We all are familiar with the term ‘structured settlement’. Advertisement hoardings, commercials on television, emails all prompting you to get hold of your cash right now. Reading one such mail, made me wonder how did structured settlements evolve and I decided to do some basic research. Read through to find out what I found!

There is no hard and fast rule governing a settlement of dispute. It depends on the terms of agreement arrived at between the two parties whether they opt for one time settlement or periodic payments. As such there is no recorded history indicating towards how and when structured settlements begin. The most logical explanation that can be offered is that inability of a defendant to pay lump sum cash to the claimant led to the claimant accepting a promise from the defendant to pay over a period of time.

The first case in which periodic payments were reported was in the 1960′s in Canada. Women who had used Thalidomide during their pregnancies gave birth to children who were suffering from birth defects. In the United States it was in the 1970′s that the trend for structured settlements began to pick up. It was the year 1977 that can be considered as landmark for the development of structured settlements in U.S. The Internal Revenue Services issued several revenue rulings to the effect that structured settlement payments became tax free. Increase in the quantum of compensation awards further led to victims preferring structured settlement over onetime payment.

Well, the next question that comes to my mind is what led to their growth? Read through to find out what led to the growth in the trend of structured settlements.

Structured Settlements were seen as a win-win situation for all. Structured settlements for the plaintiff were tax free whereas when he received one time settlement he was required to pay tax; companies that funded them were also given tax benefits and the Congress believed that this arrangement would ease the burden on the state exchequer. Surveys indicated towards plaintiffs ending up utilizing the money received by way of lump sum settlement quickly for reasons like excessive spending and bad financial management. Structured settlements were seen as one the best options available for minors.
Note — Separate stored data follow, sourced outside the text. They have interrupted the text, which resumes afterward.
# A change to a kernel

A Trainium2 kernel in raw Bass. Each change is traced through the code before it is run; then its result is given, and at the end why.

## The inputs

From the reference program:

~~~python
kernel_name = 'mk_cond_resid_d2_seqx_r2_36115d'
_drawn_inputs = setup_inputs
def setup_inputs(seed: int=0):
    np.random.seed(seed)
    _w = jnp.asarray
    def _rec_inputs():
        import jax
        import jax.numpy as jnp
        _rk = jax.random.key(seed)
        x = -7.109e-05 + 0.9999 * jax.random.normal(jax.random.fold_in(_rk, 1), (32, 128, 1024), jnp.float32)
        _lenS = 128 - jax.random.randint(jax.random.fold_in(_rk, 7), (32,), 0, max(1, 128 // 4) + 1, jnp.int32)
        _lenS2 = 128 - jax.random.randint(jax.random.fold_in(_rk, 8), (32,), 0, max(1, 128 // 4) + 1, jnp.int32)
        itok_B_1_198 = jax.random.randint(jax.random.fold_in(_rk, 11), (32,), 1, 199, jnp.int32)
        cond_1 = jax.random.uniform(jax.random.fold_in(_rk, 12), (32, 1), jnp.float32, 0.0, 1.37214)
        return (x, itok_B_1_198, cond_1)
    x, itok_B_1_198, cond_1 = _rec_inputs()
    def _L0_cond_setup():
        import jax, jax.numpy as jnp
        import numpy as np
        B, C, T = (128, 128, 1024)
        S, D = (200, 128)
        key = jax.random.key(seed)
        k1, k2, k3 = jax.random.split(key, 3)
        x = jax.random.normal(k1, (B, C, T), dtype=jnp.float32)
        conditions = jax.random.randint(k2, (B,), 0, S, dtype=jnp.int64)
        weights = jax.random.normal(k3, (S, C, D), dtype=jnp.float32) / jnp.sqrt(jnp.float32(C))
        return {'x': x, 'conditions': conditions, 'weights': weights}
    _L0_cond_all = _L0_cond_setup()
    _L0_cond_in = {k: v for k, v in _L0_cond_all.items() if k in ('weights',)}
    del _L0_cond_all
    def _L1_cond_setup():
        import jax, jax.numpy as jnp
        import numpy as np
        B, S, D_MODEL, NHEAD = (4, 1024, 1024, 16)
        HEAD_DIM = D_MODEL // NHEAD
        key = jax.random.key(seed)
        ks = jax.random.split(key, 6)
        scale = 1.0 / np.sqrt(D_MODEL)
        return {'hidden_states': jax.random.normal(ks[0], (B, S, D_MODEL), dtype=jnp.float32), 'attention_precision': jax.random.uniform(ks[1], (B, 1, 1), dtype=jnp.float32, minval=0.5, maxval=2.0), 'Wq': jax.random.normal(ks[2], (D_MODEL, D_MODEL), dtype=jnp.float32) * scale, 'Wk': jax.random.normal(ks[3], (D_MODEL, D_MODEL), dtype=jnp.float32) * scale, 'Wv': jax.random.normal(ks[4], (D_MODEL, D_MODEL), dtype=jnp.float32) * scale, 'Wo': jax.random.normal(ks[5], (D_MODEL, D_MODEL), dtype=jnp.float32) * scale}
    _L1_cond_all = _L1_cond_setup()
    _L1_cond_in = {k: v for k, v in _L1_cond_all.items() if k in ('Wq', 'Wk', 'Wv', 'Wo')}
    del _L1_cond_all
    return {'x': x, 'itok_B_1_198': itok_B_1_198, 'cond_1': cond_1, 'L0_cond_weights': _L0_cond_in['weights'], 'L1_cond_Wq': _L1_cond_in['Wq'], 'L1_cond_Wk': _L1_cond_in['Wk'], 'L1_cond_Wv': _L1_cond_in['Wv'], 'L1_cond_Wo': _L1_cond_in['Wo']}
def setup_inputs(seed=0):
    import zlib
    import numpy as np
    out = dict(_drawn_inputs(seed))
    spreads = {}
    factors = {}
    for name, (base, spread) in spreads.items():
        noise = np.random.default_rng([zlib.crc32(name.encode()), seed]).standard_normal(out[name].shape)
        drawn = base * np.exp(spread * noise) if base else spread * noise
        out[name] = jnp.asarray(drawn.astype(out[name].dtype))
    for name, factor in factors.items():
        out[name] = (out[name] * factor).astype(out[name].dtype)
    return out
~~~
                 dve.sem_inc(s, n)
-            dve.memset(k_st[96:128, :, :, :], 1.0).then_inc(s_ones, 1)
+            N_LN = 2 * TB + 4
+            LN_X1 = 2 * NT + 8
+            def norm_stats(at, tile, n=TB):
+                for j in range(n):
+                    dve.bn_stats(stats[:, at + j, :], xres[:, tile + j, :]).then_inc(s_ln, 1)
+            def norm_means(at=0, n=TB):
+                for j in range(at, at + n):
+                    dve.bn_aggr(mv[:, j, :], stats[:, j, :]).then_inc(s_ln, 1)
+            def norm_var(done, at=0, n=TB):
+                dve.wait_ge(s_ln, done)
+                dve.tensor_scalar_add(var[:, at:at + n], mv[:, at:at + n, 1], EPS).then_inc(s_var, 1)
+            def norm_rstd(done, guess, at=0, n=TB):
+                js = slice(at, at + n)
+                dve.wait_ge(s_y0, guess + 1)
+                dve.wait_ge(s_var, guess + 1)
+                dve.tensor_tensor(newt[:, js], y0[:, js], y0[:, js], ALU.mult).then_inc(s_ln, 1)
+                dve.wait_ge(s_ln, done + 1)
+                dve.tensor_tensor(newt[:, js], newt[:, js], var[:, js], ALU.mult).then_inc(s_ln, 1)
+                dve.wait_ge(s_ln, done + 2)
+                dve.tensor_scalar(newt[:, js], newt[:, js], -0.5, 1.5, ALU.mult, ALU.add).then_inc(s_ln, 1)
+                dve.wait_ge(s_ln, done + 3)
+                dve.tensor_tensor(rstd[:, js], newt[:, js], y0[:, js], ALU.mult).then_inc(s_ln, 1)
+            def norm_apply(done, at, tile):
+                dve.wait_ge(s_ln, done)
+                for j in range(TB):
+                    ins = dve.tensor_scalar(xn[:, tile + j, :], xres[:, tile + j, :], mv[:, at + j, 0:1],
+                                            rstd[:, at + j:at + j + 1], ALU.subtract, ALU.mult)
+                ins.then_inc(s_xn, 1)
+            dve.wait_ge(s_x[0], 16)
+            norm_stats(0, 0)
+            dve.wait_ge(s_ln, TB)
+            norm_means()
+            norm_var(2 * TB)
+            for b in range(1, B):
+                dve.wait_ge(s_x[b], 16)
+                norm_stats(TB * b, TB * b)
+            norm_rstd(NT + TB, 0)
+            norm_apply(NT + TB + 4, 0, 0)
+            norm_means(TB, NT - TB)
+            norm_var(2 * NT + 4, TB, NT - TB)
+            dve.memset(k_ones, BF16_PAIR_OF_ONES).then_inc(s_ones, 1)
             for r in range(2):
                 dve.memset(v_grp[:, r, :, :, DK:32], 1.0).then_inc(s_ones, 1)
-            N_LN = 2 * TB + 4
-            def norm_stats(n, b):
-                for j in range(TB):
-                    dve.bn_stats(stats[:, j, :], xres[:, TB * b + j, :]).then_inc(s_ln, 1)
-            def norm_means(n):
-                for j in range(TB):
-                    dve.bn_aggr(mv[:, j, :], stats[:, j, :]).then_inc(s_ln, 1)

The next best thing about structured settlements is that one can transfer them for a payment. By a law passed in the year 2001, it was made mandatory for the structured settlement buyer to disclose the essentials of the contract to the seller and issue adequate notices to all parties that may be interested in the transaction.  A transfer (sale) is approved only once the court makes an observation that it is in the best interest of the seller including his dependents if any. Today all transactions involving sale and purchase of structured settlements have to be got approved by the Court. From the year 2009 onwards, 46 states of the country have laws regulating sale of structured settlements.

With all the laws regulating structured settlements there are a number of settlement funding companies that buy in the market. It is recommended that professional advice be sought while transferring a structured settlement. It is equally important that one obtain quotes for different companies and opt for a factoring company offering the best deal within the shortest possible time period.